TASK TO COMPLETE: Examine each line of the data. Copy those that contain the string "posf".

[Dataset records]
- - - - -
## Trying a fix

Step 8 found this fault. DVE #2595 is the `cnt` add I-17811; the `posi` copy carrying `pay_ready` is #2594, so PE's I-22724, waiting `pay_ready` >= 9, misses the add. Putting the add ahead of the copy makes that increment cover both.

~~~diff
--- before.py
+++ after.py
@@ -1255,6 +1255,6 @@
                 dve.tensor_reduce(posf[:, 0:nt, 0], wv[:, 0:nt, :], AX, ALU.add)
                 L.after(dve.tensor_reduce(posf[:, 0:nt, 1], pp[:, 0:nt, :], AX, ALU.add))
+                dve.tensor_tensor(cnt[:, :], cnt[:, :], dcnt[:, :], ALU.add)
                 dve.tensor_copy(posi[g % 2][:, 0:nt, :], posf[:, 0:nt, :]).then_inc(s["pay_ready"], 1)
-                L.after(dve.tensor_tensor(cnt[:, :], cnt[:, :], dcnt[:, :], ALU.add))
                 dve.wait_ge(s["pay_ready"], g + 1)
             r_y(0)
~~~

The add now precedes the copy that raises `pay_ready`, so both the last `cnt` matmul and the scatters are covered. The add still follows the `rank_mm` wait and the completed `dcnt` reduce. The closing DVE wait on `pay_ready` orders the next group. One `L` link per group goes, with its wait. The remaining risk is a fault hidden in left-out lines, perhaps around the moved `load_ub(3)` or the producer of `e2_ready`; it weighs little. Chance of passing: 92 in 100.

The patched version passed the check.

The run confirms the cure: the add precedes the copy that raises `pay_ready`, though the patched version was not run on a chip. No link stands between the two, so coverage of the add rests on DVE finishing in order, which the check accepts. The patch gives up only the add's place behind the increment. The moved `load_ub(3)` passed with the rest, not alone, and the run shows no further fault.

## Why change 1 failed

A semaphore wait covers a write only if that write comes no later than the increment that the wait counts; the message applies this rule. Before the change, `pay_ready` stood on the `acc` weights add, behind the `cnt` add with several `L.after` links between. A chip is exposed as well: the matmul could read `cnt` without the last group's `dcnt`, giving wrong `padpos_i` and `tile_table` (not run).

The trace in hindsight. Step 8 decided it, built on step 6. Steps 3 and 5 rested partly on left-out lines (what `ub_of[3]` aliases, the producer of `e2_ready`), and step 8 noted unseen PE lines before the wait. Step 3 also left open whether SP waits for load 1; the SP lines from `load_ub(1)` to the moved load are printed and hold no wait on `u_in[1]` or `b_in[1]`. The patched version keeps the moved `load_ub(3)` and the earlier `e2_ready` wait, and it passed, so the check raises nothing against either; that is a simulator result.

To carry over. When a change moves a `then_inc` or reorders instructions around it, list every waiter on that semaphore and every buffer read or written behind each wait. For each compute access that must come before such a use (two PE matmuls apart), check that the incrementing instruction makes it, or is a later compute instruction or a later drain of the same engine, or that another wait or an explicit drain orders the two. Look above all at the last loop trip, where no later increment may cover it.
- - - - -
TASK RESULT:
                 dve.tensor_reduce(posf[:, 0:nt, 0], wv[:, 0:nt, :], AX, ALU.add)
                 L.after(dve.tensor_reduce(posf[:, 0:nt, 1], pp[:, 0:nt, :], AX, ALU.add))
                 dve.tensor_copy(posi[g % 2][:, 0:nt, :], posf[:, 0:nt, :]).then_inc(s["pay_ready"], 1)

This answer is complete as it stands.